The Company has federal, state and foreign net operating loss carryforwards. The federal net operating loss of $188.9 million will expire in 2029 through 2033, and the California net operating loss of $103.4 million will expire in 2015 through 2033. The foreign net operating losses of $11.1 million have no expiration. The Company has foreign tax credits of $59.0 million that will expire from 2019 through 2023. The Company also has federal research credits of $23.9 million that will expire in 2026 through 2033, California research credits of $39.2 million that have no expiration, and Massachusetts research credits of $1.7 million that will expire in 2023 through 2028.

As of June 30, 2013, U.S. income taxes have not been provided on approximately $123.4 million of undistributed earnings of foreign subsidiaries since those earnings are considered to be invested indefinitely. Determination of the amount of unrecognized deferred tax liabilities for temporary differences related to investments in these non-U.S. subsidiaries that are essentially permanent in duration is not practicable. There was a change in 2012 to the Company's position on undistributed earnings regarding the pending liquidation of two foreign subsidiaries into the U.S. consolidated group. The Company has not recorded a deferred tax liability on any potential gain as the earnings and profits of the subsidiaries had been recognized as U.S. income in previous periods.

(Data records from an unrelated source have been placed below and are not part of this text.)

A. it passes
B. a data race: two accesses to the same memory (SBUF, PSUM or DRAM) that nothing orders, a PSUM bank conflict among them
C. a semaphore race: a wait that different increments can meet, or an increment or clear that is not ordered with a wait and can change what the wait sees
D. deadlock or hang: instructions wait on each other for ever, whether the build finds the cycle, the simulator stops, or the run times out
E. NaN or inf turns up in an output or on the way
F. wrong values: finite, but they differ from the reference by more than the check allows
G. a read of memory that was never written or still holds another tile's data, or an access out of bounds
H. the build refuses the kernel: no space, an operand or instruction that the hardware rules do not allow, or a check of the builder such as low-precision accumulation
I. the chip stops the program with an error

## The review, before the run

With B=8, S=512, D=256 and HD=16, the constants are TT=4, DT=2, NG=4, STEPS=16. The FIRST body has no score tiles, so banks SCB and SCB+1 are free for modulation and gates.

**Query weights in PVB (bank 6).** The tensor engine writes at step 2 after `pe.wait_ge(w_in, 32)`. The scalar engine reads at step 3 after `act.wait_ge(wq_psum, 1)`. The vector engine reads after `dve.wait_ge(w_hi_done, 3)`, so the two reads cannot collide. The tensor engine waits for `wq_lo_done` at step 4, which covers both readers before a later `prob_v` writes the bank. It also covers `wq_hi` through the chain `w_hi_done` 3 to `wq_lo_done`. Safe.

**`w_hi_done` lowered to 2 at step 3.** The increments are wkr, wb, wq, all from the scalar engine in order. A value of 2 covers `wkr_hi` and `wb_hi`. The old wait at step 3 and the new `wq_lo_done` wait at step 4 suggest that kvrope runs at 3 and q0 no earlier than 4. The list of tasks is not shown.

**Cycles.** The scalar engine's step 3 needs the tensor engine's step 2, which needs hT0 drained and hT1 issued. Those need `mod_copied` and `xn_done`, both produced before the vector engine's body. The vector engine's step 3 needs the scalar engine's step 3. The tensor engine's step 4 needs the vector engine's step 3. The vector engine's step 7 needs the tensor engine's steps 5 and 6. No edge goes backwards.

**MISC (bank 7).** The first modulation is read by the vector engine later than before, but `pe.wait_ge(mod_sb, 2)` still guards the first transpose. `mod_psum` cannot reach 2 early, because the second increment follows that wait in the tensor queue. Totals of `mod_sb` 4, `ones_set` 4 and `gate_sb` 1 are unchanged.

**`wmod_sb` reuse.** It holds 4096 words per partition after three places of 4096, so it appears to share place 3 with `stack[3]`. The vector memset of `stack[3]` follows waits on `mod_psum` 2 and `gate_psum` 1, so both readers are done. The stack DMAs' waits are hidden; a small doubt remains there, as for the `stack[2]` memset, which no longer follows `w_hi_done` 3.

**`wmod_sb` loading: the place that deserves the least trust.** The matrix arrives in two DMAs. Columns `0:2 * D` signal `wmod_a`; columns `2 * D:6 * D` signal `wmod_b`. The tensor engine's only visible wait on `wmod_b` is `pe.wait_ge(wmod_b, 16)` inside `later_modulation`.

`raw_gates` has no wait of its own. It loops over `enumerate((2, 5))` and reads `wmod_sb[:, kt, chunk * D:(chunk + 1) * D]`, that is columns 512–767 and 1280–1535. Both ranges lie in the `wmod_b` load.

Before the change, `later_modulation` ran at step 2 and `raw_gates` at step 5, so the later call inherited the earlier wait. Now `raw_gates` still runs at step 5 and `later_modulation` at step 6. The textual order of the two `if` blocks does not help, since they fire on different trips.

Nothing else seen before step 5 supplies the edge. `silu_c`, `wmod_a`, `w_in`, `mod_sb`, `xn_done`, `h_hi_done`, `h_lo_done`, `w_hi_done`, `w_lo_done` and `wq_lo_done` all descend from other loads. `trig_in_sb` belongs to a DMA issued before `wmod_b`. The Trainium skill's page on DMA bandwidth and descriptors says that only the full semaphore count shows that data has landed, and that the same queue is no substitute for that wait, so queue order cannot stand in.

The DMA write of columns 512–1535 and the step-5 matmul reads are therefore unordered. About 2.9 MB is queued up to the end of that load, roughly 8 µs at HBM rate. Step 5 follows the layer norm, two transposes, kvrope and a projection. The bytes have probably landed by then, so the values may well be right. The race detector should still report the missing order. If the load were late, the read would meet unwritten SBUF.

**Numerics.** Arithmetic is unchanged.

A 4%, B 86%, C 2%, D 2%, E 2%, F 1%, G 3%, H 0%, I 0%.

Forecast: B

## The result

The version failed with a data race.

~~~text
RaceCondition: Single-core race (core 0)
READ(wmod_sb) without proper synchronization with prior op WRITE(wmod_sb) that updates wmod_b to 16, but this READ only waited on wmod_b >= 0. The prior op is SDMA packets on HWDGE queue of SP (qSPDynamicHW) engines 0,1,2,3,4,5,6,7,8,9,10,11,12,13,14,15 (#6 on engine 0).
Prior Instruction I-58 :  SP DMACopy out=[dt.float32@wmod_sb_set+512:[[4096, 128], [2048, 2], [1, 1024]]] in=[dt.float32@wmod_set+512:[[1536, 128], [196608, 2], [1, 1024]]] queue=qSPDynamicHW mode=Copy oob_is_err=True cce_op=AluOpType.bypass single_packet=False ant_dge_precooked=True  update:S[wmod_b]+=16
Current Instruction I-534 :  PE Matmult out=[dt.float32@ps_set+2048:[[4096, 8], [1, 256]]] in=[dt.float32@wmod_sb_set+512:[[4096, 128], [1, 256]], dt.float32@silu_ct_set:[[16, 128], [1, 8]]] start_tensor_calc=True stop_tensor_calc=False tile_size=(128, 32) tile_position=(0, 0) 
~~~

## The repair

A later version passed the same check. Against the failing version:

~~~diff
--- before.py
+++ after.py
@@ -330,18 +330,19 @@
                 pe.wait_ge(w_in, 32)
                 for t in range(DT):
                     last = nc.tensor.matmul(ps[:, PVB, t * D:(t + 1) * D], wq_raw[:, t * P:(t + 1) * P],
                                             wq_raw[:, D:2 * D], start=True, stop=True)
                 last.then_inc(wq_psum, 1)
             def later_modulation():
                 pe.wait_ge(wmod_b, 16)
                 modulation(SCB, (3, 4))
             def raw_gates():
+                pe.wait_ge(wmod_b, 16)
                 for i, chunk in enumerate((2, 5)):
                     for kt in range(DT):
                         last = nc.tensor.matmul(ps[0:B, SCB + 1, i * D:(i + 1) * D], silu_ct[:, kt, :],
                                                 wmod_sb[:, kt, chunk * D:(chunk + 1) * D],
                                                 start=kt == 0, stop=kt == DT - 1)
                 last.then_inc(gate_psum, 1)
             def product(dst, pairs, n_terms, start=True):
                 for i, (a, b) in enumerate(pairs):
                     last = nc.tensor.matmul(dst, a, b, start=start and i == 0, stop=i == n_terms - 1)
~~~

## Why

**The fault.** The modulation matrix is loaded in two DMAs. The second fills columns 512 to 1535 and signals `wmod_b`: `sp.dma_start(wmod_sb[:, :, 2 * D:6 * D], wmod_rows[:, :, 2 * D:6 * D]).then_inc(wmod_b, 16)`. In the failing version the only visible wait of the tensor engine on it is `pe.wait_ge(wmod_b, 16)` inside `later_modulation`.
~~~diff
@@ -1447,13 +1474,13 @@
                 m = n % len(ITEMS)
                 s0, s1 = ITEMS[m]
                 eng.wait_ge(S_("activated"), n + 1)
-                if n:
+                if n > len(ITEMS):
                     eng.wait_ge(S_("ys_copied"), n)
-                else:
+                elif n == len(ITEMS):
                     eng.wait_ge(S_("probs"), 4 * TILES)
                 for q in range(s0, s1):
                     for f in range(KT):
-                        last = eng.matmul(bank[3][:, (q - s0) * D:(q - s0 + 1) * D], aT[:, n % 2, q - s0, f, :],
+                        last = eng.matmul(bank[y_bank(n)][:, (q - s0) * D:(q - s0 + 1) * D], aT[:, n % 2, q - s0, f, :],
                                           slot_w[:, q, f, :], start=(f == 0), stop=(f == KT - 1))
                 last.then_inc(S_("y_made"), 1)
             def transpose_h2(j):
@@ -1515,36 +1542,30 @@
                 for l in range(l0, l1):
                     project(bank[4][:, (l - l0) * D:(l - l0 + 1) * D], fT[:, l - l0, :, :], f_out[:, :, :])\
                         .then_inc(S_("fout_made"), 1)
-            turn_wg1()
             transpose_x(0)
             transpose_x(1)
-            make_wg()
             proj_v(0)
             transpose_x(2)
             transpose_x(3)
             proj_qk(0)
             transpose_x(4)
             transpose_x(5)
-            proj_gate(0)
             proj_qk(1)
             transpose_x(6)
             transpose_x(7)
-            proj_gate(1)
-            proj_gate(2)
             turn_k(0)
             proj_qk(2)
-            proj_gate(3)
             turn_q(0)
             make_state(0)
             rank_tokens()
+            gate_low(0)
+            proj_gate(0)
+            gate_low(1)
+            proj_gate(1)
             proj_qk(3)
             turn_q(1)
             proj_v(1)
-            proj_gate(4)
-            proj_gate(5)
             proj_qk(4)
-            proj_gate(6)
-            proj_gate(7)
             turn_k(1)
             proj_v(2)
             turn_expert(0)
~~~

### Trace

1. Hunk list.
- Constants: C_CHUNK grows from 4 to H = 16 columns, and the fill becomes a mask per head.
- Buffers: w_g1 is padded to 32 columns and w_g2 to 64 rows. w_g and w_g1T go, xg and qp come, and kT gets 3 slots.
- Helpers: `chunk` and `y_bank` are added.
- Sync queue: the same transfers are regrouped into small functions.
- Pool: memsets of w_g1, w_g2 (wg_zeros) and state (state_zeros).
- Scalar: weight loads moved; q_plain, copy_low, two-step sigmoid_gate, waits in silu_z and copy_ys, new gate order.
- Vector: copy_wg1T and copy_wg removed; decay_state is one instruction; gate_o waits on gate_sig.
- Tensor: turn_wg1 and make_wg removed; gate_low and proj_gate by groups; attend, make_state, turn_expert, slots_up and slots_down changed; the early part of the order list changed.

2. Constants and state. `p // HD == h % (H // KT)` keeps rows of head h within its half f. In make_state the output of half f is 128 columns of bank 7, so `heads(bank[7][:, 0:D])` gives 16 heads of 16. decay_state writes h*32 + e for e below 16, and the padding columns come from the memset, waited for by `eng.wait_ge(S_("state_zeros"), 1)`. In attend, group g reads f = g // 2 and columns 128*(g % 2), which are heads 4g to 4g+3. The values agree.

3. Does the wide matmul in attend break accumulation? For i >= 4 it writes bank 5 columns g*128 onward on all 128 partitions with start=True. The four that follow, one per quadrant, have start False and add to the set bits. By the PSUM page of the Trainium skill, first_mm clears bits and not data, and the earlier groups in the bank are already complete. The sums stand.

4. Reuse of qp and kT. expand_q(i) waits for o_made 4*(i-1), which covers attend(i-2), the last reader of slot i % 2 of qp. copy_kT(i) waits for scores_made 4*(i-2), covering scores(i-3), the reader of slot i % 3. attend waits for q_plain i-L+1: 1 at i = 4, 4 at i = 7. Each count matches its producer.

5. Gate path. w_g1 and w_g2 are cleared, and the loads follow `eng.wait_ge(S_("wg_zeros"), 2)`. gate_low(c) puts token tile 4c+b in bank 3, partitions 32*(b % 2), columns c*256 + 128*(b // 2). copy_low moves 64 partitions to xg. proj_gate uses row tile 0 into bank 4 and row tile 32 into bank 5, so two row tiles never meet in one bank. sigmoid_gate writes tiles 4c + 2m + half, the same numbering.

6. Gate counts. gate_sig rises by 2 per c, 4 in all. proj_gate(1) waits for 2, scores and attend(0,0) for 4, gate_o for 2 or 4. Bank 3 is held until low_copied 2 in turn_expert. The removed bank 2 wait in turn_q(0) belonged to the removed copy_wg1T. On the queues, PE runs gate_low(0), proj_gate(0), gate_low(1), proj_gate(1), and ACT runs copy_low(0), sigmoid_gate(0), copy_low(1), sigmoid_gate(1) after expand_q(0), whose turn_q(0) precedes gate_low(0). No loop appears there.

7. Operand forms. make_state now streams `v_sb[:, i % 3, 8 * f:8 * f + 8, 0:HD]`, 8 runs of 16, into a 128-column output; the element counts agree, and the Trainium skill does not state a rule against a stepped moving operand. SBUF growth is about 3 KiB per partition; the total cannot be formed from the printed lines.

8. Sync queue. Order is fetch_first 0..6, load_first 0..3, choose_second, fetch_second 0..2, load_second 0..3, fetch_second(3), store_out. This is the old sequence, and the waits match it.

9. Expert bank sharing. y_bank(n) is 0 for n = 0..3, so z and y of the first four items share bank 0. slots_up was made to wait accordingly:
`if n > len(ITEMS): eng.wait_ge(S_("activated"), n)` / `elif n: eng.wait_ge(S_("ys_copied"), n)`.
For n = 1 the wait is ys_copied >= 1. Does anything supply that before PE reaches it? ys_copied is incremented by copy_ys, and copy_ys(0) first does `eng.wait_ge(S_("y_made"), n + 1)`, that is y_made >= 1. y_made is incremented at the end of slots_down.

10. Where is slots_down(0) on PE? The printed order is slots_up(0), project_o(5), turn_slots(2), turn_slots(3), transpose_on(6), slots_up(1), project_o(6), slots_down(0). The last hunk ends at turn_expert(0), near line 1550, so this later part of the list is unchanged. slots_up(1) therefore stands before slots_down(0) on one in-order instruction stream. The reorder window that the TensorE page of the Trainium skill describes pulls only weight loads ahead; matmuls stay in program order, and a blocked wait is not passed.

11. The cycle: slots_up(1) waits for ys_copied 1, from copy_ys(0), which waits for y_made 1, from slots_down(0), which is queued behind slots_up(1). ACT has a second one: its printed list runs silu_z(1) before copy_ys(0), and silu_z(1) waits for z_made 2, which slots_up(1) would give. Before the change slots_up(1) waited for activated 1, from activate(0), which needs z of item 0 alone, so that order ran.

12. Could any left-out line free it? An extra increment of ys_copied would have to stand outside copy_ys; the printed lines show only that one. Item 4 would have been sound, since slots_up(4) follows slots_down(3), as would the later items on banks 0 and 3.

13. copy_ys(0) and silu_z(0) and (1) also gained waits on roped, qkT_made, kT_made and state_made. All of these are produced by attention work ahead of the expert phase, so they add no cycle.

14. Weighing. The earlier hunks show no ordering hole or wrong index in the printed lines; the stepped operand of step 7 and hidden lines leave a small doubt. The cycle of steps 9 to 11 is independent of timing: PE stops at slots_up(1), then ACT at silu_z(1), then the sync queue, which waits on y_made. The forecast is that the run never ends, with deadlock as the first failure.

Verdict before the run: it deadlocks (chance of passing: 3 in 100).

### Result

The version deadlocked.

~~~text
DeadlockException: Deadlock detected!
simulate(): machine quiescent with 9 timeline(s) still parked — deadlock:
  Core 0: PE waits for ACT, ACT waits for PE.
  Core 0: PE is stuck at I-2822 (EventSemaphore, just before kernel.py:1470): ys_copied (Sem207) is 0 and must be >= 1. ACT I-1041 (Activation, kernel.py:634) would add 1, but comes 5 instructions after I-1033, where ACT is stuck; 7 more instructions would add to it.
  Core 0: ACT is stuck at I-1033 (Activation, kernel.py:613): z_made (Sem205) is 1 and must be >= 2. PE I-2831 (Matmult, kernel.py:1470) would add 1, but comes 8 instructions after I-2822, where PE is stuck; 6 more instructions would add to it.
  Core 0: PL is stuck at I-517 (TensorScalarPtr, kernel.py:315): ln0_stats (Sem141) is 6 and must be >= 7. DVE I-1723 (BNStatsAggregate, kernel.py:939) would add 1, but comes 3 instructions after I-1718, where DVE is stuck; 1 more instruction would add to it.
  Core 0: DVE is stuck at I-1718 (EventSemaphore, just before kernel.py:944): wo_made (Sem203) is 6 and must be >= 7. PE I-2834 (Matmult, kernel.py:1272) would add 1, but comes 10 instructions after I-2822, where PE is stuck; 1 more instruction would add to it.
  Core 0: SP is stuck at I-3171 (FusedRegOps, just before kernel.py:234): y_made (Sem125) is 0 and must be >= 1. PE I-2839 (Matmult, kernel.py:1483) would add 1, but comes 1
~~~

Pursuant to Sections 382 and 383 of the U.S. Internal Revenue Code, the utilization of operating loss carryforward and other tax attributes may be subject to limitations if certain ownership changes occur during a three-year testing period. The Company does not believe an ownership change has occurred as of June 30, 2013 that would limit the Company's utilization of any operating loss carryforward or other tax attributes.